Data and Checkpoint Formats#

Training steps declare compatible artifacts in each step.toml file. This page summarizes the types that most training steps use so you can chain steps without format surprises.

Canonical Definitions#

Artifact names and compatibility rules live in src/nemotron/steps/types.toml at the repository root of the step library. Treat that file as the source of truth for names such as training_jsonl, packed_parquet, and checkpoint_megatron.

Frequently Used Types#

  • The training_jsonl type means JSON Lines (JSONL) with a messages field in OpenAI chat shape. AutoModel supervised fine tuning (SFT) and parameter-efficient fine tuning (PEFT) consume it, and several reinforcement learning (RL) data paths consume it.

  • The packed_parquet type means packed shards with token columns and masks for Megatron Bridge style trainers. You get this type only after you run a packing prep step when you use the Parquet path.

  • The checkpoint_hf type means Hugging Face layout checkpoints or full weights on disk.

  • The checkpoint_megatron type means Megatron distributed checkpoints sharded across parallel ranks.

  • The checkpoint_lora type means low-rank adaptation (LoRA) adapter weights. Many downstream tools still need merge or export before deployment.

Chaining Guidance#

  1. AutoModel SFT never consumes packed_parquet. Megatron Bridge SFT does not consume raw JSON Lines (JSONL) for the packed pipeline.

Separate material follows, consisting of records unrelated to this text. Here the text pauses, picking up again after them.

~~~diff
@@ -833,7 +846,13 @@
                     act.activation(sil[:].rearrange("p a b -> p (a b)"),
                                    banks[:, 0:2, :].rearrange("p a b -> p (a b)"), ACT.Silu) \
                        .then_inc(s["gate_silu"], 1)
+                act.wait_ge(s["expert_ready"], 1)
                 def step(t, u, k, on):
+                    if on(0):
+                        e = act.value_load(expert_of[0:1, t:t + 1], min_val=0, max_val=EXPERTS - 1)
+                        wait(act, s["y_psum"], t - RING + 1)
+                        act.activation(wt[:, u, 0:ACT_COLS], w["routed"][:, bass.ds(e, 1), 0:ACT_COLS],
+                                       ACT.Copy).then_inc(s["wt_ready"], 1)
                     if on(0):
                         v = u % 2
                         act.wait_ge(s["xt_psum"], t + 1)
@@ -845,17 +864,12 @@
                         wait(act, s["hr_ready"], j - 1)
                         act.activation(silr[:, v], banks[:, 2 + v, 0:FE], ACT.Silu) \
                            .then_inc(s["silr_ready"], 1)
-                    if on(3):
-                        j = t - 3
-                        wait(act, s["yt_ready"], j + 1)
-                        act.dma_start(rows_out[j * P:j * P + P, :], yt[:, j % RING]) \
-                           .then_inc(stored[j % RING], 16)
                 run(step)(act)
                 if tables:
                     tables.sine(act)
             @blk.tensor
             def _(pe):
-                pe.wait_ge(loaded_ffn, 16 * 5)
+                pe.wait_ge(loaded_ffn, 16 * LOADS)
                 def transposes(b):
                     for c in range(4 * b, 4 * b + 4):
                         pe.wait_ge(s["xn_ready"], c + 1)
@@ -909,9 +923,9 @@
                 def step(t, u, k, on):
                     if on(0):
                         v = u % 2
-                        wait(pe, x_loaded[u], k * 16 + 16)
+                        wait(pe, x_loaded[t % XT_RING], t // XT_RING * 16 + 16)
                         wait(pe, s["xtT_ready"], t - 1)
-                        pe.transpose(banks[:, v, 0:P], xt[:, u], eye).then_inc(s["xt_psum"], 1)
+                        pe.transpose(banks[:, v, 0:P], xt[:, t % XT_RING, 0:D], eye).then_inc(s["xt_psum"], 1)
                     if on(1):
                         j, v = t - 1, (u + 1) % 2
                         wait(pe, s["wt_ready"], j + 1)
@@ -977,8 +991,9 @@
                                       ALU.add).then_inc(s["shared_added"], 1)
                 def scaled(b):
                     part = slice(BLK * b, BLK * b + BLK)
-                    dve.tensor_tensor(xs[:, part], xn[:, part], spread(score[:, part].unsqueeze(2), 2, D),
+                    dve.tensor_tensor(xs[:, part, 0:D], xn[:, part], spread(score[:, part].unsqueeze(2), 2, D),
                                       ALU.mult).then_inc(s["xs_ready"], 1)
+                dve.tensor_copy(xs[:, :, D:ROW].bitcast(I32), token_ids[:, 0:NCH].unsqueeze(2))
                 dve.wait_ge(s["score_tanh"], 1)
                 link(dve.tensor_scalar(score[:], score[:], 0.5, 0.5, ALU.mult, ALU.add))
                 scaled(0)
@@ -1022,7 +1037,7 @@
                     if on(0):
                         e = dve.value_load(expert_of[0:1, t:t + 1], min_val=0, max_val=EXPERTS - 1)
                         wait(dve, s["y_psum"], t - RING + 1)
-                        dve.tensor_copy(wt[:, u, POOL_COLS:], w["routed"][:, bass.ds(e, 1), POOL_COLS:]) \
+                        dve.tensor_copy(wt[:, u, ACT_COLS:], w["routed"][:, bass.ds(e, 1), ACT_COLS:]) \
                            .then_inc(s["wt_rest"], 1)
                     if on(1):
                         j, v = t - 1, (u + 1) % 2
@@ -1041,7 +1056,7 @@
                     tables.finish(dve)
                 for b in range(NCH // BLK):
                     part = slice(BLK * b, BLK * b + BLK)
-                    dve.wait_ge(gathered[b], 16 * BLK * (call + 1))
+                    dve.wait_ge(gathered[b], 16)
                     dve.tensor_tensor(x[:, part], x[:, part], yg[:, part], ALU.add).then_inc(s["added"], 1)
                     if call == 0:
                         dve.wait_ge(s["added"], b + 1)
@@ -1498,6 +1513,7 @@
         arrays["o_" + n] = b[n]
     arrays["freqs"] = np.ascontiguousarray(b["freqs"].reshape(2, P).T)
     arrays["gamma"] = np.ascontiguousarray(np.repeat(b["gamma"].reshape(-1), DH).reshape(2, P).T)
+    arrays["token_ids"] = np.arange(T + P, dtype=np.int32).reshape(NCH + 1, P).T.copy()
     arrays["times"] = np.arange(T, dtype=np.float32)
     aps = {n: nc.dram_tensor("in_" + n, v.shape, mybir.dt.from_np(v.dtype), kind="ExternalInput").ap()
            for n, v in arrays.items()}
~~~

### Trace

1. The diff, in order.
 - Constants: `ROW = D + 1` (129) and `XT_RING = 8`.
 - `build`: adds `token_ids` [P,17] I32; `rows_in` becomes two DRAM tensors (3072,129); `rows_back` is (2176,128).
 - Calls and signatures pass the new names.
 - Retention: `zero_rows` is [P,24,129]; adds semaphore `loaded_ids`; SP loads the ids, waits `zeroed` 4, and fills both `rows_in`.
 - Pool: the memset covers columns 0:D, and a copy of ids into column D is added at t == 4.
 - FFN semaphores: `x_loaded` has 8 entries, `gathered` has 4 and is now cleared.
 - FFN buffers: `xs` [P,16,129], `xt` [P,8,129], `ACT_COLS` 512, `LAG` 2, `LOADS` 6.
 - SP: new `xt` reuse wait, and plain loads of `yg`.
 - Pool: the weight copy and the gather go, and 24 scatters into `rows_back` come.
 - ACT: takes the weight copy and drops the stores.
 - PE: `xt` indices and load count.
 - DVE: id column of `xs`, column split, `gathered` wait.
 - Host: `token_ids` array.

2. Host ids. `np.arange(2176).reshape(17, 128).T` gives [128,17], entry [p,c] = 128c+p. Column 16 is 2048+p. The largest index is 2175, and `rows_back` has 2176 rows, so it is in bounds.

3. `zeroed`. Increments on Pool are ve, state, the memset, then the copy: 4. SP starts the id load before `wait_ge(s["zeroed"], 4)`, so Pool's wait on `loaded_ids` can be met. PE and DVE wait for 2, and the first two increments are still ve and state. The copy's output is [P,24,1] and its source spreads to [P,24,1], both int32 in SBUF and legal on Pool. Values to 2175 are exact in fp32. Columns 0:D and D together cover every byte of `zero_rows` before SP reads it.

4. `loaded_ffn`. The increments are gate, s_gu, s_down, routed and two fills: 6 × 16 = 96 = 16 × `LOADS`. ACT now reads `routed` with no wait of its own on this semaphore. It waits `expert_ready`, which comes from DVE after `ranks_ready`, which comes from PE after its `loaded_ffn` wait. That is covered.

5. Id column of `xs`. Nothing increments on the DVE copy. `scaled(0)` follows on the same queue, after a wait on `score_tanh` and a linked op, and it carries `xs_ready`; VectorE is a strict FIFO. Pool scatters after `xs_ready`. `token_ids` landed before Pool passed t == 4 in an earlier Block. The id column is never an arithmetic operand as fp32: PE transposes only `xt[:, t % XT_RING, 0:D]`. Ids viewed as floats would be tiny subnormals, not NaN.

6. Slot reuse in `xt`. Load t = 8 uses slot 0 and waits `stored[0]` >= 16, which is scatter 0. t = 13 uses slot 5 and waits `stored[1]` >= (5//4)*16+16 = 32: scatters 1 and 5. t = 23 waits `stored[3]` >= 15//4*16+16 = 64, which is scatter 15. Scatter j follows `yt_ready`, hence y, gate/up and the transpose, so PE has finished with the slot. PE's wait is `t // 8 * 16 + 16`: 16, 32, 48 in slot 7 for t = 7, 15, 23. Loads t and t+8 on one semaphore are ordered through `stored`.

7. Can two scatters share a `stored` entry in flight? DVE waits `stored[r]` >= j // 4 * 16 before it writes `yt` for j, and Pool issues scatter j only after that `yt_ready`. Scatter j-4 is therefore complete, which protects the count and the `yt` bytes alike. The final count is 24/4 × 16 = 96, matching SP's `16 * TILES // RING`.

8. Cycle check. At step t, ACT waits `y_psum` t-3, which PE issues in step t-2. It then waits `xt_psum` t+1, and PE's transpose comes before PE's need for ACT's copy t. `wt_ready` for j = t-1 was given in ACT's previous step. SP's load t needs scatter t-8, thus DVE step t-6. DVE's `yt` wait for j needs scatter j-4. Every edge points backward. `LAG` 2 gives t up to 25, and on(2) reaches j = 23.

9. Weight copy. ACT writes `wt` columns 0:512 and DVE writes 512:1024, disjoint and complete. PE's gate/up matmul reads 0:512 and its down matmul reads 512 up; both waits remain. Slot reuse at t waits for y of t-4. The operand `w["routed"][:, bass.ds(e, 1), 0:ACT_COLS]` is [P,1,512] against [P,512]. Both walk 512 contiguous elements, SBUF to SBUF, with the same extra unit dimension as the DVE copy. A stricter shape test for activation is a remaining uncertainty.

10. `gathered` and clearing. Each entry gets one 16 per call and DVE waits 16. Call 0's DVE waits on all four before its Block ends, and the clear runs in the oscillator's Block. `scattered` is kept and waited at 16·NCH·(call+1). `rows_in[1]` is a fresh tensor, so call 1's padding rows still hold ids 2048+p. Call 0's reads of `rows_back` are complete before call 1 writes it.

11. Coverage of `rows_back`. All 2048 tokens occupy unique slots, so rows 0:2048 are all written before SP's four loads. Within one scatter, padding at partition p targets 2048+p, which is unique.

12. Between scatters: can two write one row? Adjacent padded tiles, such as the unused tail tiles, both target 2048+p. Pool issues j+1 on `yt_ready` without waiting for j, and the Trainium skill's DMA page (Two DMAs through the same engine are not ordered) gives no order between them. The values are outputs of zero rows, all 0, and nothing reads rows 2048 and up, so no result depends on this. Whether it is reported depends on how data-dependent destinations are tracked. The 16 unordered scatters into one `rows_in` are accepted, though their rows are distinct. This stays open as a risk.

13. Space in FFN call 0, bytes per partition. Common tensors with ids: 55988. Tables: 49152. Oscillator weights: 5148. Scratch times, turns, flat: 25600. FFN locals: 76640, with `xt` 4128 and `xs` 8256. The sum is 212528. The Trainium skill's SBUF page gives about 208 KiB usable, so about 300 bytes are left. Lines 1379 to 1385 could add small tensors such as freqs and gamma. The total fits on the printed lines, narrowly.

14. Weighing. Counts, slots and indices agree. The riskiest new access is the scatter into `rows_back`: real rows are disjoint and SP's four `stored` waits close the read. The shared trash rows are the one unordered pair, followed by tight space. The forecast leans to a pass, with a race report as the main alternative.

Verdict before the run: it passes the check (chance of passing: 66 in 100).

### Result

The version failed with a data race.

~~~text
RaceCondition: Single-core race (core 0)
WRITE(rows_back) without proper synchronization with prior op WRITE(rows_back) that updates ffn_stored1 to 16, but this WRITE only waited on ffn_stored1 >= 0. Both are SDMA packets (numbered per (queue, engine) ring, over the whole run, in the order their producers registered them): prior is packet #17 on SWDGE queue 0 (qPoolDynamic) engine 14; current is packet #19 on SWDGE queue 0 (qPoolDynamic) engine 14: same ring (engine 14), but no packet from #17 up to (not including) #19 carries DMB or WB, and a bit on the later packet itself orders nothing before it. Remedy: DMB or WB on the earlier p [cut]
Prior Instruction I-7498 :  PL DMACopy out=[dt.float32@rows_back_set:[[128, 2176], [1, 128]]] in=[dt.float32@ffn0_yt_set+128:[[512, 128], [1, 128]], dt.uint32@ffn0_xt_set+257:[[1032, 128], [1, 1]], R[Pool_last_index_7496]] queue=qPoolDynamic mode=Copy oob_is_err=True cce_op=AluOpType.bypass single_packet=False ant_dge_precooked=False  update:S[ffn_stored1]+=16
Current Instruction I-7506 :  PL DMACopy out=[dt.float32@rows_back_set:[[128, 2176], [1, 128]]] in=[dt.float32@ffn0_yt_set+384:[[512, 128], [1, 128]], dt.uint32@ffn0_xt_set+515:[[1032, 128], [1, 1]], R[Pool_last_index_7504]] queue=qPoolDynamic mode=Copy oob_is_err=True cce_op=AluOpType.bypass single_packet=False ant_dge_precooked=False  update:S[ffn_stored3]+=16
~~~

  2. RL steps in this repository expect a Megatron policy checkpoint for warm start. If your SFT used AutoModel, insert the appropriate conversion step before RL.

  3. Optimization steps that start from checkpoint_hf require a merged base when the trainable artifact was LoRA.

Where to Look in the Tree#

Each step directory contains the following files:

  • step.toml holds the identifier, human title, tags, [[consumes]], [[produces]], [[parameters]], optional [[strategies]], [[errors]], and [[models]] blocks.

  • config/default.yaml holds primary configuration tuned for real workloads.

  • config/tiny.yaml holds reduced settings for short sample runs and end-to-end execution validation.

  • Extra files such as config/nemo_gym.yaml appear only on steps that need alternate method profiles.